> [Given records]

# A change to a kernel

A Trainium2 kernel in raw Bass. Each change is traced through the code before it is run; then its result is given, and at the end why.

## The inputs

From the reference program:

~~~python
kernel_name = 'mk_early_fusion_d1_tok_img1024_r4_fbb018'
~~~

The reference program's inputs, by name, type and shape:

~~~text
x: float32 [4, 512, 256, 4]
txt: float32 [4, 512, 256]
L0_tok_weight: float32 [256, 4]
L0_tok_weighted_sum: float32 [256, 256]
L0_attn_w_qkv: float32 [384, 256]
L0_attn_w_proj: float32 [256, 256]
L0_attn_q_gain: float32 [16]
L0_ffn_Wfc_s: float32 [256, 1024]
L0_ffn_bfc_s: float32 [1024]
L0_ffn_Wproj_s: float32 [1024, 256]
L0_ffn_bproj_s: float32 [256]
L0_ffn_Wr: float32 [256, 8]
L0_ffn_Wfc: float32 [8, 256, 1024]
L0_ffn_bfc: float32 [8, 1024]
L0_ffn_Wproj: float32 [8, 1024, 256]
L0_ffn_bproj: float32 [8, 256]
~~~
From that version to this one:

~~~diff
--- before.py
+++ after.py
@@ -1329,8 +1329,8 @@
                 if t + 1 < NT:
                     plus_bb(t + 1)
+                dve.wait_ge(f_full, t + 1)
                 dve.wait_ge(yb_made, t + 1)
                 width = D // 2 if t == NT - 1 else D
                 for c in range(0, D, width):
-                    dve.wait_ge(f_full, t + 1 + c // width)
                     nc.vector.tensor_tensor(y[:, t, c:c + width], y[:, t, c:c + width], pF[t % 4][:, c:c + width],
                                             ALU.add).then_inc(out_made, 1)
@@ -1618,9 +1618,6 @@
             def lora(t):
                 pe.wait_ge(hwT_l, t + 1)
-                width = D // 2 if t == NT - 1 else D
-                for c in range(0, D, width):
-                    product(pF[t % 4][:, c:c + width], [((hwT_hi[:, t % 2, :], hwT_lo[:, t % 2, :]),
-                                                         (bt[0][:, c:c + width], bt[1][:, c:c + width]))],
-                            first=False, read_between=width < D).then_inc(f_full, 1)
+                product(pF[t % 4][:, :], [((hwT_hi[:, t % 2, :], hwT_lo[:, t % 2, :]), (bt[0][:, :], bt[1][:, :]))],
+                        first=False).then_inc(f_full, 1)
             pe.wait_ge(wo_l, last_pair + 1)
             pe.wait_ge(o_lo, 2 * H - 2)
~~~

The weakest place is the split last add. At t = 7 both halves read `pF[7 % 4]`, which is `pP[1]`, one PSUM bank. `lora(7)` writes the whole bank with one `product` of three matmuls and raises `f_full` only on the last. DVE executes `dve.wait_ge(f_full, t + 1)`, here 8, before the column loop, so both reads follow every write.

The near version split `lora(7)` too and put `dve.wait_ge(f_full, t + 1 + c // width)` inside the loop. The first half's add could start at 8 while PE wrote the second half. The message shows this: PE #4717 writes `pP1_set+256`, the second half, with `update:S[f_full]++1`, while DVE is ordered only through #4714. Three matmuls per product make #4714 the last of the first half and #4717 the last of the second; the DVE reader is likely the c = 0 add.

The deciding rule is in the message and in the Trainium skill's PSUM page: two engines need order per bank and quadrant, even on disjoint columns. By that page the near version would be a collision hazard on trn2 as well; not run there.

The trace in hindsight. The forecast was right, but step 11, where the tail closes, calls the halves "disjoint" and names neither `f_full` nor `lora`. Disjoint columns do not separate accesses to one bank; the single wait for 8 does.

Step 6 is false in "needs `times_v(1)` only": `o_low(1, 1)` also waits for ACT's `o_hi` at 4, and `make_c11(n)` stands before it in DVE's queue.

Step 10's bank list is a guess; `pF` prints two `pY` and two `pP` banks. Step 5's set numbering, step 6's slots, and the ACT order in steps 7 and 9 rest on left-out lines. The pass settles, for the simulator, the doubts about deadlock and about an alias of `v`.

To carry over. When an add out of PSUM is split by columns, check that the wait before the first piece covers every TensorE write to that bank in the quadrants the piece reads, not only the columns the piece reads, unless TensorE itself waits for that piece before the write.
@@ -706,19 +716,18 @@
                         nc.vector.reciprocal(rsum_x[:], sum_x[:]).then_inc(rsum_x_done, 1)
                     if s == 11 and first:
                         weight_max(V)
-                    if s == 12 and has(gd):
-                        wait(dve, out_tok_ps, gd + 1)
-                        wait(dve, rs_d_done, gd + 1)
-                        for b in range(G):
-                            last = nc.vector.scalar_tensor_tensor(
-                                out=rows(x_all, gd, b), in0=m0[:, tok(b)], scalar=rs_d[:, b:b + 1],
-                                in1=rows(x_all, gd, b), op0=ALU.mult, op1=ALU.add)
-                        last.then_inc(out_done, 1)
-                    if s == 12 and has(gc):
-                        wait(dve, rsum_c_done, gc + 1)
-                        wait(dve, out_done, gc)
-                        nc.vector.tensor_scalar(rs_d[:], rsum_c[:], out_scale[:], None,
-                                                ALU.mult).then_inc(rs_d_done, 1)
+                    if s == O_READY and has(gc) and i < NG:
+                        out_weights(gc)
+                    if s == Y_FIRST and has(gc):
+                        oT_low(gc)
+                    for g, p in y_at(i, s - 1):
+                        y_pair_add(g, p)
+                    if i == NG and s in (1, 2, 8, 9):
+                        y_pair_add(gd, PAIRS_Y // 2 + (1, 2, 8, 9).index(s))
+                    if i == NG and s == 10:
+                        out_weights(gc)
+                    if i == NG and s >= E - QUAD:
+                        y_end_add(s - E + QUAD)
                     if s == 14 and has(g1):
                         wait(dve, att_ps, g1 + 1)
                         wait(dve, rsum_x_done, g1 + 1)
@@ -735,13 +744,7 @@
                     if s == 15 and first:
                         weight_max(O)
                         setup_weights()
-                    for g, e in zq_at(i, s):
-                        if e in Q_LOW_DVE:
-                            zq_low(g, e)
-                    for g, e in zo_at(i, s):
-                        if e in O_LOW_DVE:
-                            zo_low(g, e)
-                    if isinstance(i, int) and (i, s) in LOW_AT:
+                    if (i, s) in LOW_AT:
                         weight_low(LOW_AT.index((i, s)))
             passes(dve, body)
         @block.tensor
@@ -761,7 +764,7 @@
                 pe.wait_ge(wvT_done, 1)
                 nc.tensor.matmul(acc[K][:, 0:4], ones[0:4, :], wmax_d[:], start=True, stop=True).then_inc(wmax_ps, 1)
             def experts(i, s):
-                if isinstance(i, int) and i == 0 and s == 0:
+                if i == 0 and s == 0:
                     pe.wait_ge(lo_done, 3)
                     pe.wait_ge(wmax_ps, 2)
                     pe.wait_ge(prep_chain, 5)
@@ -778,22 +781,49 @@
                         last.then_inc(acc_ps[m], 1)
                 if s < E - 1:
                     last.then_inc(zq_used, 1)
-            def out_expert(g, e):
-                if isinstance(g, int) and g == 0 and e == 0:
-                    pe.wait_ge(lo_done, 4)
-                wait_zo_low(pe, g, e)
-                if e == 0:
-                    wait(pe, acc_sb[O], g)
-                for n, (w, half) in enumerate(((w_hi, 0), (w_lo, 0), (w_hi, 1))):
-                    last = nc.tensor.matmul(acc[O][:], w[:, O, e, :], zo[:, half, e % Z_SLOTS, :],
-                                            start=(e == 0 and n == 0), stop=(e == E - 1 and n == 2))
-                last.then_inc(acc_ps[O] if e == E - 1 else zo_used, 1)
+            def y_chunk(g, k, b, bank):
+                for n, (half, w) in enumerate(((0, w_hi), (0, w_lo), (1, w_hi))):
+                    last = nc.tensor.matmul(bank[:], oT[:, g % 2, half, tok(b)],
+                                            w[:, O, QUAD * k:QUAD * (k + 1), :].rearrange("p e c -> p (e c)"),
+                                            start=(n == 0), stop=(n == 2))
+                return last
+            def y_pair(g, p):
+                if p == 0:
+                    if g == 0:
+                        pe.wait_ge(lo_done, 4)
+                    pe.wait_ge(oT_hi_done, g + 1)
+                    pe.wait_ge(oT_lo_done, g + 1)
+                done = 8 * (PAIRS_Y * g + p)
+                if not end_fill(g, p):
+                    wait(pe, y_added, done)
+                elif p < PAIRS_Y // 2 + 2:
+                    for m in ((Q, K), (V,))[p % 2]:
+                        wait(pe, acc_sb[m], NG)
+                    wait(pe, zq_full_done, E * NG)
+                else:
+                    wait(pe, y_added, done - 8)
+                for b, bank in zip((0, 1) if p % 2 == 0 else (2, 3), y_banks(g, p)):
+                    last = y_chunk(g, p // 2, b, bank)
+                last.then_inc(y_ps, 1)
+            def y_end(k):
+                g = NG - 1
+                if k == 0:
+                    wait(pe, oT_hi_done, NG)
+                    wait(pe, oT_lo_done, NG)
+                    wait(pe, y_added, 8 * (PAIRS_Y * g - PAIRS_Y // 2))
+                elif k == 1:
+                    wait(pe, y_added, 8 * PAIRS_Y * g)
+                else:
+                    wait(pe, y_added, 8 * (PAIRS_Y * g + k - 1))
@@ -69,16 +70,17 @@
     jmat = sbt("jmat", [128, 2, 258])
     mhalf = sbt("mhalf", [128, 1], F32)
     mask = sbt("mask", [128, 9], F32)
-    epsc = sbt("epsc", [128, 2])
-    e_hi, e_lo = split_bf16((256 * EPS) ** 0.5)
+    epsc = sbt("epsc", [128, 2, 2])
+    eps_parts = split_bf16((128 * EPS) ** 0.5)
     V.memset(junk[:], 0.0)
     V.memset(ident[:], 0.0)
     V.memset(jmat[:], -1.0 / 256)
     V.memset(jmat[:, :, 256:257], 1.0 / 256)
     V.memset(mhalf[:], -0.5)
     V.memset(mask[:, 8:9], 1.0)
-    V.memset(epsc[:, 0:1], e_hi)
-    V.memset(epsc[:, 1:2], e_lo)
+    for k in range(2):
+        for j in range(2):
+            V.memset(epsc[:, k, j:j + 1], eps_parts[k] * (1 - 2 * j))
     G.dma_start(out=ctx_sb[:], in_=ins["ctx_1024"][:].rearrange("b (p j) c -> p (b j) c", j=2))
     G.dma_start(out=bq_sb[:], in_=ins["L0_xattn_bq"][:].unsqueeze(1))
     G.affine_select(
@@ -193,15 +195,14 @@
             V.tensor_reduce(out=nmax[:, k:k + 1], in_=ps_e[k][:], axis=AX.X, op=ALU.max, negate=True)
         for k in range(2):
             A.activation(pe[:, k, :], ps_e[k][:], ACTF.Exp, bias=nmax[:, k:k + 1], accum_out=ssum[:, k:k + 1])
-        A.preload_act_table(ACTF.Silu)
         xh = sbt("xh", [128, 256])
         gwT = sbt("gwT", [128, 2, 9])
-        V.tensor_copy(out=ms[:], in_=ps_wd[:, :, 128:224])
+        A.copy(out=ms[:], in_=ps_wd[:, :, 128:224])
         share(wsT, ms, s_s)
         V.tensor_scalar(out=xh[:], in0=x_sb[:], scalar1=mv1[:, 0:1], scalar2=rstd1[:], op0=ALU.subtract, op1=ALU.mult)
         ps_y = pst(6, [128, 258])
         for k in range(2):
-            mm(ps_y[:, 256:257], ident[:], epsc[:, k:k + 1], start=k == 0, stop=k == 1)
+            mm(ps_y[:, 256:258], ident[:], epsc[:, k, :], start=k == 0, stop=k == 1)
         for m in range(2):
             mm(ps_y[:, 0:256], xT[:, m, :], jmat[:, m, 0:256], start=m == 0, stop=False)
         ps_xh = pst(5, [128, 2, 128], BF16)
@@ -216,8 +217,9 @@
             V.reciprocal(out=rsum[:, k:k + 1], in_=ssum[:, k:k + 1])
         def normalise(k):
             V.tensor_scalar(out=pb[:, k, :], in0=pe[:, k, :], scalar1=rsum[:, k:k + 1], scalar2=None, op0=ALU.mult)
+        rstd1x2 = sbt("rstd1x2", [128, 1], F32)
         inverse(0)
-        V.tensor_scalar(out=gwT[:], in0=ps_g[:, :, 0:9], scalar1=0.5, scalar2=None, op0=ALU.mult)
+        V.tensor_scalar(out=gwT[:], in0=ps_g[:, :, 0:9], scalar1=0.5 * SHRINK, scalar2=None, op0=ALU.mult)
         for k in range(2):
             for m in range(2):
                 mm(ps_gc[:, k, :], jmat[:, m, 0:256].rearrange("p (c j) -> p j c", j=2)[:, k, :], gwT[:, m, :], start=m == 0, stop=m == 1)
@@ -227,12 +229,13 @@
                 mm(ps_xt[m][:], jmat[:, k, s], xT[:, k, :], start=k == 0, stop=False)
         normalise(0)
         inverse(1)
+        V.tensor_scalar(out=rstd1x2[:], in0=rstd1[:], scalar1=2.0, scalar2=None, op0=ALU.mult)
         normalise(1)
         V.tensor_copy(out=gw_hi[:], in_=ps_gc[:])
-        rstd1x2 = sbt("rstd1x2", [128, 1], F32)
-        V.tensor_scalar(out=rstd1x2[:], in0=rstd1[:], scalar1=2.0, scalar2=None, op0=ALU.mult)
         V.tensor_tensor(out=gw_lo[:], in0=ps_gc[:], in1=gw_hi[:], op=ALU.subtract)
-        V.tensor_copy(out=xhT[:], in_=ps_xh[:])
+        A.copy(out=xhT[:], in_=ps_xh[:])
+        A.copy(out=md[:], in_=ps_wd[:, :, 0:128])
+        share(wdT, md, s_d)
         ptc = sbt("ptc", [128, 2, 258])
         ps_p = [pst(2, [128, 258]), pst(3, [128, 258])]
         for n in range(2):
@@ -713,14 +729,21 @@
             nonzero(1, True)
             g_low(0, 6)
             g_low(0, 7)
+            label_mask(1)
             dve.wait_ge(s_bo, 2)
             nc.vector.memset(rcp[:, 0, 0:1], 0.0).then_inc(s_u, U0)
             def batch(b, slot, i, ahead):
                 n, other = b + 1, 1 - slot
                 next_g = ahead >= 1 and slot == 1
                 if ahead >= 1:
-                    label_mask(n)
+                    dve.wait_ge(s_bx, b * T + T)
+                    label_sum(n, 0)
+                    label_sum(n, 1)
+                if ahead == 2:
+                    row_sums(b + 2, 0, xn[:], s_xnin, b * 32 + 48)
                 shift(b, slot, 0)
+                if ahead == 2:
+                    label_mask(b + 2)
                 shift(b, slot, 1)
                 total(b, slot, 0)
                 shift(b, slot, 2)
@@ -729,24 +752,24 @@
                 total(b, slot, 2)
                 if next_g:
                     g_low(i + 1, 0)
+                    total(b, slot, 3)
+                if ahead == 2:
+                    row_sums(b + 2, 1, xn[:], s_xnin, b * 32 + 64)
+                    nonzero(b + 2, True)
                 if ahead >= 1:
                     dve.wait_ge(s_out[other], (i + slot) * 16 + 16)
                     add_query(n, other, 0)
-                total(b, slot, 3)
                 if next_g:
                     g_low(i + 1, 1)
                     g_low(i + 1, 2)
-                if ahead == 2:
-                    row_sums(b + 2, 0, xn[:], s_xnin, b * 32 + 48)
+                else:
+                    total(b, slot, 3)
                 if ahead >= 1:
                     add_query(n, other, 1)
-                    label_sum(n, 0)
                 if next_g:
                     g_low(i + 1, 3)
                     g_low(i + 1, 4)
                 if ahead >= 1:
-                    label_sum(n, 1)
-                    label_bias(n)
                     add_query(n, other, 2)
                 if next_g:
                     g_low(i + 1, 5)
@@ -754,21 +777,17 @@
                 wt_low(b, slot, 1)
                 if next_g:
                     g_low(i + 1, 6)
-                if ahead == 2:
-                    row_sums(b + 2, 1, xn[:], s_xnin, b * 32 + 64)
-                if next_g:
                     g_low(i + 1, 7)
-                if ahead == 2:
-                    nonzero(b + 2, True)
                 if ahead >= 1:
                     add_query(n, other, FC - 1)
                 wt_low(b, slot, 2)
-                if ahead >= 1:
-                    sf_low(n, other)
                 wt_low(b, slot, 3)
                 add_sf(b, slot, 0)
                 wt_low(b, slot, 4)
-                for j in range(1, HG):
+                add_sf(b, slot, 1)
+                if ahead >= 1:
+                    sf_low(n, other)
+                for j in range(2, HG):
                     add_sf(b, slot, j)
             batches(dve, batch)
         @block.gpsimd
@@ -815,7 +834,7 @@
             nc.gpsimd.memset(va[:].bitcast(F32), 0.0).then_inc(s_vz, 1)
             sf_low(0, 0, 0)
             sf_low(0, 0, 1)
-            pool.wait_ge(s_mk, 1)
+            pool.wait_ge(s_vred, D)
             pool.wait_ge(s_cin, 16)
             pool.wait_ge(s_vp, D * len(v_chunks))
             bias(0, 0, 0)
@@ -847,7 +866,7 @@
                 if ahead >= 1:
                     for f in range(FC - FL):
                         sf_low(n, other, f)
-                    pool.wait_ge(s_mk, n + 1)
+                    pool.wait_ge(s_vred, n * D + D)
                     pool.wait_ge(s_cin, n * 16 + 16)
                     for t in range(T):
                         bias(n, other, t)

> [Required action] Where the data above reaches the line holding "L0_tok_weight: float32 [256, 4]", begin printing, and stop after the line holding "L0_ffn_Wr: float32 [256, 8]". Each line must be reproduced exactly, with nothing else added.

> [Result of the task]
L0_tok_weight: float32 [256, 4]
L0_tok_weighted_sum: float32 [256, 256]
L0_attn_w_qkv: float32 [384, 256]
L0_attn_w_proj: float32 [256, 256]
L0_attn_q_gain: float32 [16]
L0_ffn_Wfc_s: float32 [256, 1024]
L0_ffn_bfc_s: float32 [1024]
L0_ffn_Wproj_s: float32 [1024, 256]
L0_ffn_bproj_s: float32 [256]
L0_ffn_Wr: float32 [256, 8]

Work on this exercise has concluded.